§ **Task description**: Only the lines of the data below from the one with "### What carries over to other kernels?" through the one with "### What did" are wanted. Repeat them exactly.

Start of Records supplied

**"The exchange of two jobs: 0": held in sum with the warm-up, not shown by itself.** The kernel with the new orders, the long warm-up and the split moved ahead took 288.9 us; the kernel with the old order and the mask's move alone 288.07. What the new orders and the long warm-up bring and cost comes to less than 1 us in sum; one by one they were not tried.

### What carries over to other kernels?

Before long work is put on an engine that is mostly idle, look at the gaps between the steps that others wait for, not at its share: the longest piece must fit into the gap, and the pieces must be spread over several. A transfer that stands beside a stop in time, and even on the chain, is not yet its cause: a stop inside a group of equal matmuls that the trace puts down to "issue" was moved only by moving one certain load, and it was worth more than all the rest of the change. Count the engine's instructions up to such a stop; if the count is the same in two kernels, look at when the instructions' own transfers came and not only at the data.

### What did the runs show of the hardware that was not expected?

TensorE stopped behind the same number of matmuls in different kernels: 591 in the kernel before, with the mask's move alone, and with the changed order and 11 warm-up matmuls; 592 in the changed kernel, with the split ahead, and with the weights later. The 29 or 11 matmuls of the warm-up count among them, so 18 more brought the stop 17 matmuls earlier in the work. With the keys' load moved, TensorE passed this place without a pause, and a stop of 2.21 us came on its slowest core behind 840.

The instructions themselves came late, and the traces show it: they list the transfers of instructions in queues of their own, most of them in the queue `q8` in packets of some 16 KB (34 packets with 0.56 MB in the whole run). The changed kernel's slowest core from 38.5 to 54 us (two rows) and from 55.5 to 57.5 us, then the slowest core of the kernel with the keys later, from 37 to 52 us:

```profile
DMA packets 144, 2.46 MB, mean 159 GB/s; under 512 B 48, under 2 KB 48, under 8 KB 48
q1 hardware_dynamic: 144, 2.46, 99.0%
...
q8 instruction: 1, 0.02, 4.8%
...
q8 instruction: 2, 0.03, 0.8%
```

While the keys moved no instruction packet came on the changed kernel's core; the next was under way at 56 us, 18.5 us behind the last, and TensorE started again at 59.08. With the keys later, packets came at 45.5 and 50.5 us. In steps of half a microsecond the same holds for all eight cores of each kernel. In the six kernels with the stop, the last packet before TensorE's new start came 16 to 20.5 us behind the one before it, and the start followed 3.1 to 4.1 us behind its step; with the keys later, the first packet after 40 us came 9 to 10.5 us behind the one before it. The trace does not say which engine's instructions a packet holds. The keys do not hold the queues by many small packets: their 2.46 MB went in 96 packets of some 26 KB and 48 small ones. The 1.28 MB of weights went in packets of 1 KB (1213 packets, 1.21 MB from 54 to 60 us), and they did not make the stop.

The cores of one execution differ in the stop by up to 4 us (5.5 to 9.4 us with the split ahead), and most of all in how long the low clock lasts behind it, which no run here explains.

End of Records supplied

§ **Response box**:
### What carries over to other kernels?

Before long work is put on an engine that is mostly idle, look at the gaps between the steps that others wait for, not at its share: the longest piece must fit into the gap, and the pieces must be spread over several. A transfer that stands beside a stop in time, and even on the chain, is not yet its cause: a stop inside a group of equal matmuls that the trace puts down to "issue" was moved only by moving one certain load, and it was worth more than all the rest of the change. Count the engine's instructions up to such a stop; if the count is the same in two kernels, look at when the instructions' own transfers came and not only at the data.

### What did the runs show of the hardware that was not expected?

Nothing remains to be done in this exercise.